Yamani Mohamad H, Avery Robin, Mawhorter Steven D, McNeill Ann, Cook Daniel, Ratliff Norman B, Pelegrin David, Colosimo Phyllis, Kiefer Karen, Ludrosky Kristin, Hobbs Robert, Taylor David, Buda Tiffany, Yeager Michael, Young James B, Smedira Nicholas, Starling Randall C
Department of Cardiovascular Medicine, Kaufman Center for Heart Failure, Cleveland Clinic Foundation, Cleveland, OH, USA.
J Heart Lung Transplant. 2005 Nov;24(11):1766-9. doi: 10.1016/j.healun.2004.11.016.
We have previously shown that the preemptive use of cytomegalovirus (CMV) immunoglobulin (Ig) replacement (CytoGam) decreases the incidence of opportunistic infections in cardiac transplant recipients with severe hypogammaglobulinemia. However, the impact of Ig replacement in moderately hypogammaglobulinemic patients is unknown.
Periodic monitoring of the IgG levels was done in 300 heart transplant recipients. Moderate hypogammaglobulinemia (IgG, 350-500 mg/dl) developed in 56 patients (18.6%).

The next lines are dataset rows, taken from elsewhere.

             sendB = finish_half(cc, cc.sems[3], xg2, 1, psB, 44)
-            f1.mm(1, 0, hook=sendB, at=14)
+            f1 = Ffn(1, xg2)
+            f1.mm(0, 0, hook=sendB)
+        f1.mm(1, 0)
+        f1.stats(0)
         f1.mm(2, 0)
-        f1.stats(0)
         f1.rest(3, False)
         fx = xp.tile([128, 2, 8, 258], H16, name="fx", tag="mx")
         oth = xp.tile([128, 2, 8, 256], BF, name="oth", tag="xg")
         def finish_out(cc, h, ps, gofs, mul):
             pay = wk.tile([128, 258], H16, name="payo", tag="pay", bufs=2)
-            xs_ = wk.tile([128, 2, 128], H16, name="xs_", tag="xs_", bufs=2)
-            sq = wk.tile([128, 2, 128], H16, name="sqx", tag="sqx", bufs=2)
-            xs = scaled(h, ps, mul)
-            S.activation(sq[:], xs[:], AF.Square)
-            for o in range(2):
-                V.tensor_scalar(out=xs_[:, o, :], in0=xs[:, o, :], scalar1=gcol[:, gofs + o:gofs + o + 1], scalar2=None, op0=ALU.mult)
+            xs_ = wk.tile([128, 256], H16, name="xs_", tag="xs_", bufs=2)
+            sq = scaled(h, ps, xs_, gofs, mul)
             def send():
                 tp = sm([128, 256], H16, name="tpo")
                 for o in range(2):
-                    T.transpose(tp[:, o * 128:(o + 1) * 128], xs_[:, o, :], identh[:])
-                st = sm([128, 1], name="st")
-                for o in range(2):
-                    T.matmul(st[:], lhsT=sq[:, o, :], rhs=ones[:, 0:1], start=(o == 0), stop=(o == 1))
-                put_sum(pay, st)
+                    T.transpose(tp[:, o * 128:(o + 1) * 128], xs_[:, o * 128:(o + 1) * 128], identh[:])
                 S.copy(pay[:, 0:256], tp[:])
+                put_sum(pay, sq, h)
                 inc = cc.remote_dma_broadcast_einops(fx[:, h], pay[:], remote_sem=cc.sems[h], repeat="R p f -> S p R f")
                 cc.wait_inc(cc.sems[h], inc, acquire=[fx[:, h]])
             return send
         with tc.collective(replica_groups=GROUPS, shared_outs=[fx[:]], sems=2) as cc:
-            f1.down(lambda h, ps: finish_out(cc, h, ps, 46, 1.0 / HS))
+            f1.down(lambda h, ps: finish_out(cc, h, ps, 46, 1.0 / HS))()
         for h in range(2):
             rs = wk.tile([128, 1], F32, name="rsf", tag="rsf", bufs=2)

Thirty-three patients declined randomization but agreed to have their IgG levels monitored. Twenty-three patients were randomized to placebo (n = 10) or CytoGam (n = 13) at 105 +/- 63 days after transplantation.

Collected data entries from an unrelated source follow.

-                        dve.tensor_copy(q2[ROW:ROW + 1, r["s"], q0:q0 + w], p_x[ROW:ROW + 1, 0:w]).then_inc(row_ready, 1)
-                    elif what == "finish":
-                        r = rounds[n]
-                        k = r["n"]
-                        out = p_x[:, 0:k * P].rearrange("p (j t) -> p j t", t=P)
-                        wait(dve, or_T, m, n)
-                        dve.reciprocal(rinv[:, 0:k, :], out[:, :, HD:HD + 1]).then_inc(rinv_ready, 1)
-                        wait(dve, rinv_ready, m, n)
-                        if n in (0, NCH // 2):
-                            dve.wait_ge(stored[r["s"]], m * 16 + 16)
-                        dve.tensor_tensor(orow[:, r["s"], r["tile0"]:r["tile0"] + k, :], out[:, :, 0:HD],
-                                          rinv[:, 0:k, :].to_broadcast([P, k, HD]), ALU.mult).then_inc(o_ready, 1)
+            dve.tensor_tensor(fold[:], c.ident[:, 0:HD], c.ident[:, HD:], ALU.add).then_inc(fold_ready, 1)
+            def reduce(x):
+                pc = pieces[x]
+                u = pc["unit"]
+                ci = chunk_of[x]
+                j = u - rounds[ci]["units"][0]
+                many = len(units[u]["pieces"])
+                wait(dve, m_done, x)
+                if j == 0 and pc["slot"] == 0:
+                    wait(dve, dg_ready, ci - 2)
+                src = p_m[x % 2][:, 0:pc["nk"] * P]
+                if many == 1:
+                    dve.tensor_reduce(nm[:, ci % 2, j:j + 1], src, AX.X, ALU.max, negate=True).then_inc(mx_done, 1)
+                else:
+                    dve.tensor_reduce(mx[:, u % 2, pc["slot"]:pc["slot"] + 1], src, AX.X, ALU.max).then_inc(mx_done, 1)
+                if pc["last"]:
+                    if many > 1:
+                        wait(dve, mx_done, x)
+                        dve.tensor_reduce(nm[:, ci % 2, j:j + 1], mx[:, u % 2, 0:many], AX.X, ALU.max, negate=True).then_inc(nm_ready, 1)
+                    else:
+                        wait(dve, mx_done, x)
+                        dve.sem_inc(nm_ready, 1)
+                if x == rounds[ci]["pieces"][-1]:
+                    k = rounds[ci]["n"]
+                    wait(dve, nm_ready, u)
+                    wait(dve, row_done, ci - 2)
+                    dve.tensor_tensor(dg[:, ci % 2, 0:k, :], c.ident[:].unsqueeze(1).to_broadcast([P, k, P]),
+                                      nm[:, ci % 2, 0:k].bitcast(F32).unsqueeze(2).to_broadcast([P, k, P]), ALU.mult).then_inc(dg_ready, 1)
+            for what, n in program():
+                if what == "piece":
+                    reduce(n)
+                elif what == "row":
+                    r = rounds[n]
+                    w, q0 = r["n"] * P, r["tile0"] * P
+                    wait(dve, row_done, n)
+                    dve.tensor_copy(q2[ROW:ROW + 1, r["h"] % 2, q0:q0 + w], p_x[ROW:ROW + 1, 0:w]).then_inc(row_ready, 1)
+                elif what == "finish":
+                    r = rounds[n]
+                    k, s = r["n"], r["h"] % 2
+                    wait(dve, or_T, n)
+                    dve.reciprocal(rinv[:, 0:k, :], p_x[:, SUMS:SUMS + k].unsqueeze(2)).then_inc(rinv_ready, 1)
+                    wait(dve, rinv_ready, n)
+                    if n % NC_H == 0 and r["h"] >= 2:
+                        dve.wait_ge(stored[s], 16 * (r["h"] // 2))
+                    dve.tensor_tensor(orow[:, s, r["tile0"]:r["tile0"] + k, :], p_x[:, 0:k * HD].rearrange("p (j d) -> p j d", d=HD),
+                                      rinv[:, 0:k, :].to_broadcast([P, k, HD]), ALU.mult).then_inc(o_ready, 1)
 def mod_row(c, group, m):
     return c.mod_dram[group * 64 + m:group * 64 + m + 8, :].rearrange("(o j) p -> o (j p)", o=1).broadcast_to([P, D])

The baseline characteristics were similar. A significant reduction in CMV infection was noted in the CytoGam Group compared with the Placebo Group (15.4% [2/13] vs 60% [6/10], p = .039). Among patients who declined randomization, CMV infection developed in 13 (39.4%) of 33, and 6 (46.1%) of the 13 progressed to severe hypogammaglobulinemia. A trend for reduction in the average episodes of > or =grade 2 rejection during the 6-month period after randomization was noted in the CytoGam group (0.4 +/- 0.6 vs 1.4 +/- 1.3, p = 0.065).
The preemptive use of CytoGam decreases the incidence of CMV infection in patients with moderate hypogammaglobulinemia. A larger randomized study is needed to substantiate these results.
我们之前已经表明,抢先使用巨细胞病毒(CMV)免疫球蛋白(Ig)替代疗法(赛妥珠单抗)可降低严重低丙种球蛋白血症心脏移植受者机会性感染的发生率。然而,Ig替代疗法对中度低丙种球蛋白血症患者的影响尚不清楚。
对300名心脏移植受者进行定期的IgG水平监测。56名患者(18.6%)出现中度低丙种球蛋白血症(IgG,350 - 500mg/dl)。33名患者拒绝随机分组,但同意监测其IgG水平。23名患者在移植后105±63天被随机分为安慰剂组(n = 10)或赛妥珠单抗组(n = 13)。
基线特征相似。与安慰剂组相比,赛妥珠单抗组的CMV感染显著减少(15.4% [2/13] 对60% [6/10],p = 0.039)。在拒绝随机分组的患者中,33名中有13名(39.4%)发生CMV感染,其中13名中有6名(46.1%)进展为严重低丙种球蛋白血症。赛妥珠单抗组在随机分组后6个月期间≥2级排斥反应的平均发作次数有减少趋势(0.4±0.6对1.4±1.3,p = 0.065)。
抢先使用赛妥珠单抗可降低中度低丙种球蛋白血症患者的CMV感染发生率。需要更大规模的随机研究来证实这些结果。